1) What are the driving forces behind BRL Hardy to become a global company?

2) What is the source of tension between Stephen Davies and Christopher Carson? How effectively has Steve Millar handled the differences?

3) What should the management of BRL Hardy do to ensure that its European unit's actions fit with the company's strategy to become a global wine company?

4) What are the specific factors that have contributed to the remarkable success of BRL Hardy following its merger?

5) Should Millar approve Carson’s proposal to launch D’istinto? Why/why not?

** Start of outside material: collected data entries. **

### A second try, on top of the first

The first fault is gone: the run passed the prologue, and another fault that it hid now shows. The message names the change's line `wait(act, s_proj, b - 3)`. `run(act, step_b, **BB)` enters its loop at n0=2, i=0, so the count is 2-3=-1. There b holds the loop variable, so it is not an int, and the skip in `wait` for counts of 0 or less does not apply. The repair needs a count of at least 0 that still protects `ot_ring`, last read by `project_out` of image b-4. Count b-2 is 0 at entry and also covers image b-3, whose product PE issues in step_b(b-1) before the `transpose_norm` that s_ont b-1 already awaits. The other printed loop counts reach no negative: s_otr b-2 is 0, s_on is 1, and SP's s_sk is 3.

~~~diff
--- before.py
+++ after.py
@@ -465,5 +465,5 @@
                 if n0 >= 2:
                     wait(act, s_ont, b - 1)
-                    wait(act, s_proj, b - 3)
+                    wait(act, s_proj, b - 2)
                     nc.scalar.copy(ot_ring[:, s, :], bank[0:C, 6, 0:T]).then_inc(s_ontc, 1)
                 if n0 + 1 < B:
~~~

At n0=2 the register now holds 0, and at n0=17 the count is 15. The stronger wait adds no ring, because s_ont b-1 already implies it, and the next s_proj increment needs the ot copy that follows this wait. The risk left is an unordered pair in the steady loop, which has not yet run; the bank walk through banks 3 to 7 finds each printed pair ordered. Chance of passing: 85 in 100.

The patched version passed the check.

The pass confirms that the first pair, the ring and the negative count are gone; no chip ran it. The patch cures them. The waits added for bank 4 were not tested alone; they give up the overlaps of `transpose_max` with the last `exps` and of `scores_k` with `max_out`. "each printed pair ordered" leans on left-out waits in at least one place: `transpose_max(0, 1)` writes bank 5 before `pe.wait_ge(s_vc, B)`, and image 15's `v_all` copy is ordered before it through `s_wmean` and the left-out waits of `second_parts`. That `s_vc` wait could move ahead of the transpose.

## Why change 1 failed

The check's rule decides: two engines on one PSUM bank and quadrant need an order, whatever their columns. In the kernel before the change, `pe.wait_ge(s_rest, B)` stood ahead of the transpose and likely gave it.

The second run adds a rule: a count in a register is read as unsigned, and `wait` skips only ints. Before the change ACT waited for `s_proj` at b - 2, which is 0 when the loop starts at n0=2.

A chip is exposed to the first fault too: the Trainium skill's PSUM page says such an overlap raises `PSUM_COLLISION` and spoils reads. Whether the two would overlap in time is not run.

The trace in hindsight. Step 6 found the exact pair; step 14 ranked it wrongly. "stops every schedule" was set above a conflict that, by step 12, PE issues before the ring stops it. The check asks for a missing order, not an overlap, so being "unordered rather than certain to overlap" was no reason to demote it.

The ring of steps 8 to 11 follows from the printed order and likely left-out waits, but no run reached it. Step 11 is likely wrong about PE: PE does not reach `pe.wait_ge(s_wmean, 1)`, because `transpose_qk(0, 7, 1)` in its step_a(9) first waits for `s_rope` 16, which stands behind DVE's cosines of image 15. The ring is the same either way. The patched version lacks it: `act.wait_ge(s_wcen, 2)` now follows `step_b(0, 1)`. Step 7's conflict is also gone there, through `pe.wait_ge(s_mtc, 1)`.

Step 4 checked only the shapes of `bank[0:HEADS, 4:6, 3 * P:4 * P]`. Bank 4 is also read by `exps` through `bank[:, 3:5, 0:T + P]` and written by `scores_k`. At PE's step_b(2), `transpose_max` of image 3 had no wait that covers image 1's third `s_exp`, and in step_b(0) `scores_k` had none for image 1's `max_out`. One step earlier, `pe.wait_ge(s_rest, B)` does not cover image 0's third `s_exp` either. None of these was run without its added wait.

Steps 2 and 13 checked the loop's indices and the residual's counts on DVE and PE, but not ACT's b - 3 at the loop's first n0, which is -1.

6) What action should Millar take regarding the competing proposals for Banrock Station and Kelly’s Revenge?

Question 1

The BRL Hardy is the result of the merger in 1992 of two opposing Australian companies named Thomas Hardy & Sons and BRL. Both companies believed that the merger would facilitate them to deal with their troubles as one large firm at the time when both companies were struggling financially. Even though both companies were following different strategies but this merger was the win situation for them. The Hardy firm had marketing expertise and winemaking know-how whereas BRL had access to fruit, funds and disciplined management. The success of the BRL Hardy can be credited to a large extent to the complementing opportunities of both companies.

The business of wine had few international companies in early times as the wine industry was very small and therefore few true global brands were available. This made BRL Hardy to think about increasing its production to numerous locations over the globe and become one of the world’s first global wine producing companies. Hardy was able to assemble the scale that was essential for creating strong brands and negotiating with retail stores by breaking the habit of producing and selling only its own wine.

BRLH won its first international gold medal at Bordeaux in 1882 This created goodwill of the company, which provided it an opportunity that more wine will sell if the company becomes a global company. In addition to this, the company was also the largest winemaker in Australia. The Australian wine was becoming a trend and the demand of the non-traditional markets from new customers grew rapidly. All this were driving forces for the company to become a global company.

Question 2

The major cause of the stress among Stephen Davies and Christopher Carson is from a quarrel concerning what type of strategy should be used in the market of U.K. Davies wanted to employ a global brand strategy but Carson supposed that it was hard to function in U.K.’s market. This seemed to be a problem that arose in a context of post-merger due to the reality that before the merger with BRL; Carson was primarily part of the Hardy Company and used to operate under the decentralized structure while his prior knowledge and achievements would be ignored after the acquisition as a result of the new management and he lost his autonomy in the UK by being obligatory to answer to Stephen Davies.

Another major factor that would be the reason for the conflict between Stephen Davies and Christopher Carson was that both the merged companies, Hardy and BRL took quite different approaches to sell wines. The hardy focused more on local approach and when deciding the positioning and labeling of the brand, it emphasized on the importance of the relations with the retailers whereas; BRL was more of a bulk oriented seller that emphasized on the importance of the brand name and controlling its position from their domestic market.

Most important part of jobs was attained by the employees of ex-BRL in BRL Hardy that led many employees of the Hardy feeling discouraged at BRL Hardy. Hardy employees had to really struggle hard to earn their preferred stripes. There was serious stress concerning centralization or decentralization between Davies and Carson. Carson had a belief that the labeling and pricing of the products should be prepared with the original regulators of the home market whereas; Davies had an idea of handing the issues of pricing, labeling and branding to the home management of Australia.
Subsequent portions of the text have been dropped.